Uber and Lyft pay

I had a dream last night I was going to buy a new car, but I don't remember why.
 
I had a dream last night I was going to buy a new car, but I don't remember why.
Who started the "What did you buy thread"?
 
For Uber, you have to have a car less than 5 years old. Lyft is probably the same.

Probably a result of some deal with the auto industry. I'm guessing that because when I drove for Uber back in 2014, they only required a car that was less than 10 years old. I also remember auto makers back then we're blaming Uber and Lyft for decreasing sales by creating an environment where people didn't have to buy new cars.

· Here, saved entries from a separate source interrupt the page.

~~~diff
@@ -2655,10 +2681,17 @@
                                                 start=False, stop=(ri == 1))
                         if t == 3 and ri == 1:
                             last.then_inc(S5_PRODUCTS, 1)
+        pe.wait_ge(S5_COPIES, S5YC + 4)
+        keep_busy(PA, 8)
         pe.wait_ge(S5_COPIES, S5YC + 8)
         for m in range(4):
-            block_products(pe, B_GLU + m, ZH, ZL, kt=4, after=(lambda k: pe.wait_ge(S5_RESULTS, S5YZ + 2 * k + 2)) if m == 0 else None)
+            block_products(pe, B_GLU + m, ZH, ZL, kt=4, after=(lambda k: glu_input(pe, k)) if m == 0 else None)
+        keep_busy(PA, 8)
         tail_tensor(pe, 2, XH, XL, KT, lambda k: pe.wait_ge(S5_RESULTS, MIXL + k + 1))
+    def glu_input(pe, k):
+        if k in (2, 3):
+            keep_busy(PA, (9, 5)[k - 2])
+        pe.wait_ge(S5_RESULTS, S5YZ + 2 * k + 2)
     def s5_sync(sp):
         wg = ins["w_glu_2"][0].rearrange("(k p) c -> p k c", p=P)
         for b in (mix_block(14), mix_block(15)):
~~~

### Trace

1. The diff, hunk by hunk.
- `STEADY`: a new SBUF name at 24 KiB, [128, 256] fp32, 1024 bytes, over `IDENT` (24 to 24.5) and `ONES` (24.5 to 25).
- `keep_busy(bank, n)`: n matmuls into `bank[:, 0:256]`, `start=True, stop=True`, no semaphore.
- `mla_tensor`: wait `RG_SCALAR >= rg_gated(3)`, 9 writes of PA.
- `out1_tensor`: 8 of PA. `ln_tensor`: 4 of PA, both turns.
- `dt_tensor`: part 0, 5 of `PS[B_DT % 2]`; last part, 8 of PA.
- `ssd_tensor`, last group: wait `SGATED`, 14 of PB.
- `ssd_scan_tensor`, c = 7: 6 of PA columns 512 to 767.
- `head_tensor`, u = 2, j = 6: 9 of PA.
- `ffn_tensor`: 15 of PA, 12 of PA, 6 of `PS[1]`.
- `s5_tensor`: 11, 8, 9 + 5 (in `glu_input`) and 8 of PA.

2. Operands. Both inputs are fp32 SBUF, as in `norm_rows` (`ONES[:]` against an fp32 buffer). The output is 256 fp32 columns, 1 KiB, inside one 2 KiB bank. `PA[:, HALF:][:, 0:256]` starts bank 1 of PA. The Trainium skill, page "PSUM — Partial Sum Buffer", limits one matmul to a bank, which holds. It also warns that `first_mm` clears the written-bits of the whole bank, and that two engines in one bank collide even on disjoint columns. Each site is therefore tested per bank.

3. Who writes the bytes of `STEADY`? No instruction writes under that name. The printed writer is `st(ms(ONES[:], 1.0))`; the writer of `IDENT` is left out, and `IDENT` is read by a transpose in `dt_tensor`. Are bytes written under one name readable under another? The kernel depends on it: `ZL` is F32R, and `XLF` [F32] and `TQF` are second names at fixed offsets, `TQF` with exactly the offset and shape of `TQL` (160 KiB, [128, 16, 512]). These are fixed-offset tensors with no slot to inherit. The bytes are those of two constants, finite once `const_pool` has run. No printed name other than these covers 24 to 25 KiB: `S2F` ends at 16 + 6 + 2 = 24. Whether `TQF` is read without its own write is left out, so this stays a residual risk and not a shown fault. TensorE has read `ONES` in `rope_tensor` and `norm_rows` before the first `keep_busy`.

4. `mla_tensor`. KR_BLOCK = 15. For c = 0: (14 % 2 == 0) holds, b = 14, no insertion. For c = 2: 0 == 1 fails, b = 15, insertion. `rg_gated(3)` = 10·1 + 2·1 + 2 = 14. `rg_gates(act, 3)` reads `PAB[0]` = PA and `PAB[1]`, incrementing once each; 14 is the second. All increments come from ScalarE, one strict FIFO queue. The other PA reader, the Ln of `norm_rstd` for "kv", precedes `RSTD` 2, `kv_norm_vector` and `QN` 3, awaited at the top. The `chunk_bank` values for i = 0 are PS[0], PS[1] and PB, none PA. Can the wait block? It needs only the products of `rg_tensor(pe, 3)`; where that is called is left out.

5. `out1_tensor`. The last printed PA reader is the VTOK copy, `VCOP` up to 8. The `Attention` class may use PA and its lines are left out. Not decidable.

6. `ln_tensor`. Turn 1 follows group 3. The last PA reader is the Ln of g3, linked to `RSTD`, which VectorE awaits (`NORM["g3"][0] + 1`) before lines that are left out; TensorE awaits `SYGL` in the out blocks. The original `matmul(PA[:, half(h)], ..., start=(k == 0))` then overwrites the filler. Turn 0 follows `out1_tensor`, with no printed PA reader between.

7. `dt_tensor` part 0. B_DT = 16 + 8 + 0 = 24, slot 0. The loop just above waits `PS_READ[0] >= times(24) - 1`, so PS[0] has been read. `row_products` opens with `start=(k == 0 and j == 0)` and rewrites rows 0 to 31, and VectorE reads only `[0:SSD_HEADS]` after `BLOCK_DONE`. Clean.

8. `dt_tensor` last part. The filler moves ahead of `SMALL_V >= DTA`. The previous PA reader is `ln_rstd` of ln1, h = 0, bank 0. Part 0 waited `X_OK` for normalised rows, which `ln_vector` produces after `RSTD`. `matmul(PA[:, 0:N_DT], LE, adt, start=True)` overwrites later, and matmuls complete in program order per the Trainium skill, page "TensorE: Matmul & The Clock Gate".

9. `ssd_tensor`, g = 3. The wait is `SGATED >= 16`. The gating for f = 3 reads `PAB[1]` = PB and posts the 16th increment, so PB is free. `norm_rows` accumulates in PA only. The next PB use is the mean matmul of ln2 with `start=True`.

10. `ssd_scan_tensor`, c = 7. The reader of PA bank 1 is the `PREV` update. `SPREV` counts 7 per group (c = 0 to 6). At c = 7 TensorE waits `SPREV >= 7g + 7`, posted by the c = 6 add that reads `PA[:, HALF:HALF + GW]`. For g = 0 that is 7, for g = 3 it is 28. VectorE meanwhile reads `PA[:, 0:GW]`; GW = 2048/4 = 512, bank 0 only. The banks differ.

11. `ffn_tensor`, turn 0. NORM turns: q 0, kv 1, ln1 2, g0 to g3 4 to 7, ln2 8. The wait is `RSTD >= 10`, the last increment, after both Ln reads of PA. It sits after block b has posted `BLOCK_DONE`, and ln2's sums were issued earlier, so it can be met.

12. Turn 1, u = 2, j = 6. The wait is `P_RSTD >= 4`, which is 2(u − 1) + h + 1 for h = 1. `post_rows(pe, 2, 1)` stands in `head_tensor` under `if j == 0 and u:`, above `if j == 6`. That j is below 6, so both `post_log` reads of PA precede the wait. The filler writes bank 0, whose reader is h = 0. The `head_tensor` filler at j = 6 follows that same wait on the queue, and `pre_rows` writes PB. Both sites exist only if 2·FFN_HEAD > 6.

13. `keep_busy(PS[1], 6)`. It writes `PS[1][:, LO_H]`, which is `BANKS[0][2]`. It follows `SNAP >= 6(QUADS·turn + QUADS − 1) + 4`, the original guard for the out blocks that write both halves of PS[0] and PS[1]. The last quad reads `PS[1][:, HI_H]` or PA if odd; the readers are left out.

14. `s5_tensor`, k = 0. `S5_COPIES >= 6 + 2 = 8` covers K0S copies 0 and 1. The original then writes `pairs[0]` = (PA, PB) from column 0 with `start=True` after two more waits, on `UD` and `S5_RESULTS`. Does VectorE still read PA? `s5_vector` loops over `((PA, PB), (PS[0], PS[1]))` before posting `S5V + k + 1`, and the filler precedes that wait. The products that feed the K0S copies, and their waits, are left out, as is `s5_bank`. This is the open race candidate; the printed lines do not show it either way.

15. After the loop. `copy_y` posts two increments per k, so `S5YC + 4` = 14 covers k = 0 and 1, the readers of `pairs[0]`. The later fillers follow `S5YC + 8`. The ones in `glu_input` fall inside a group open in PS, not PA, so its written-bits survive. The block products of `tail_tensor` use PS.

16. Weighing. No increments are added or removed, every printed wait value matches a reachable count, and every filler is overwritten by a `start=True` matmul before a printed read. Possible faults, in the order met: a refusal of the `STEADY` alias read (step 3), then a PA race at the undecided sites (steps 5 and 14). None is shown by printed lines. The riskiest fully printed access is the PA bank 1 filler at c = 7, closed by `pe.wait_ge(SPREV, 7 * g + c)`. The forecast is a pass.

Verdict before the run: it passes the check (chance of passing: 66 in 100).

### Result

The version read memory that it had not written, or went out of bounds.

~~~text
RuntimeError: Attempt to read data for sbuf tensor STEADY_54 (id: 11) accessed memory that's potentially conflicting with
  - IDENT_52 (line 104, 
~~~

So I wouldn't put it past automakers to make some kind of backdoor deal with Uber to tighten up their car requirements to "encourage" people to keep buying cars.
 
I always tip 25% (or minimum of $5) when I use an Uber.
Hell yeah
Yes and it's quite a steep penalty to go over.

I had one Uber driver who told me that the company is trialing a new program where you rent a vehicle from them for use while driving. He was quite fond of it and said it helped him out of a jam when he was out of work and without a car.
It’s an old program and it’s super helpful. You need about $500 banked to make it work and after a week in the right market you’ll have another $700 dollars.

In San Francisco after bonuses you gross about $30 hour if you drive optimally. The distances are shorter too so less wear.


Ok everyone I’m gonna tell you: the best car for San Francisco to make the most money and cost you the least over a 3 year run is the cheapest black Tesla Model 3. The two catches is that you need a few thousand upfront and you *have* to work full time. With a black Tesla you have access to full luxury passenger options. Your maintenance costs of your car is brake pads, tires, and electricity. Estimated cost $0.10 mile. Tax return per mile? $0.50. You are effectively getting paid $0.40 per mile which after driving 150 miles a day five days a week a little under 50 weeks a year your tax benefit less driving costs over three years equals the cost of the car. Further side benefit, Teslas hold value way more than other cars so effectively after three years of grossing conservatively ~$50k/year ($40-95k) you have a free Tesla that you can keep or flip for like $20k and you’ve come out a little under $200,000 for your efforts.
 
Estimated cost $0.10 mile.

We have some Teslas in the fleets I manage, and the CPK they're averaging is about double that.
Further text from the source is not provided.